The required result is every line of the records that includes "pair".

(Collection entries)
= = = = =

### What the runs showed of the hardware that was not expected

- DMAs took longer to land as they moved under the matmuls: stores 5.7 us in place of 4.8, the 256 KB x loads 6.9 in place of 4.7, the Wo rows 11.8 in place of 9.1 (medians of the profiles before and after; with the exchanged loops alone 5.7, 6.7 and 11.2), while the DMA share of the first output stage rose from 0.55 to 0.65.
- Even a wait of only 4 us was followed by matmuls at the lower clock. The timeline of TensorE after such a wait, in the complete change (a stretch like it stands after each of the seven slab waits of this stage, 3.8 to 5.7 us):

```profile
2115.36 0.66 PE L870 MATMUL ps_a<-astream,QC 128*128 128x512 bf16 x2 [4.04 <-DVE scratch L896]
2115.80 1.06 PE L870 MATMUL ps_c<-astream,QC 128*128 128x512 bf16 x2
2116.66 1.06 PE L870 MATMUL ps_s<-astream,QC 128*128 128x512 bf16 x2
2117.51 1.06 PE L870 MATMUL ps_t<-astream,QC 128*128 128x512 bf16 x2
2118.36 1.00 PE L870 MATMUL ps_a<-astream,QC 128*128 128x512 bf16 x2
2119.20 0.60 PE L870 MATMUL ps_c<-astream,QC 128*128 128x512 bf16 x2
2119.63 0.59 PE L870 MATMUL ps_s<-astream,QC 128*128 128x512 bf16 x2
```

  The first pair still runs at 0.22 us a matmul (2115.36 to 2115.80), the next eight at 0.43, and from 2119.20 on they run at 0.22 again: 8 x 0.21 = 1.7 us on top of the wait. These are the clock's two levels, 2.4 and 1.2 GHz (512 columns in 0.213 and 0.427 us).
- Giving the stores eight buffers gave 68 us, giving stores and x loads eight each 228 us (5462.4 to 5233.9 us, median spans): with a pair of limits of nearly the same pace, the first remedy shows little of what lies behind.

= = = = =

▸ **ANSWER BOX**
  The first pair still runs at 0.22 us a matmul (2115.36 to 2115.80), the next eight at 0.43, and from 2119.20 on they run at 0.22 again: 8 x 0.21 = 1.7 us on top of the wait. These are the clock's two levels, 2.4 and 1.2 GHz (512 columns in 0.213 and 0.427 us).
- Giving the stores eight buffers gave 68 us, giving stores and x loads eight each 228 us (5462.4 to 5233.9 us, median spans): with a pair of limits of nearly the same pace, the first remedy shows little of what lies behind.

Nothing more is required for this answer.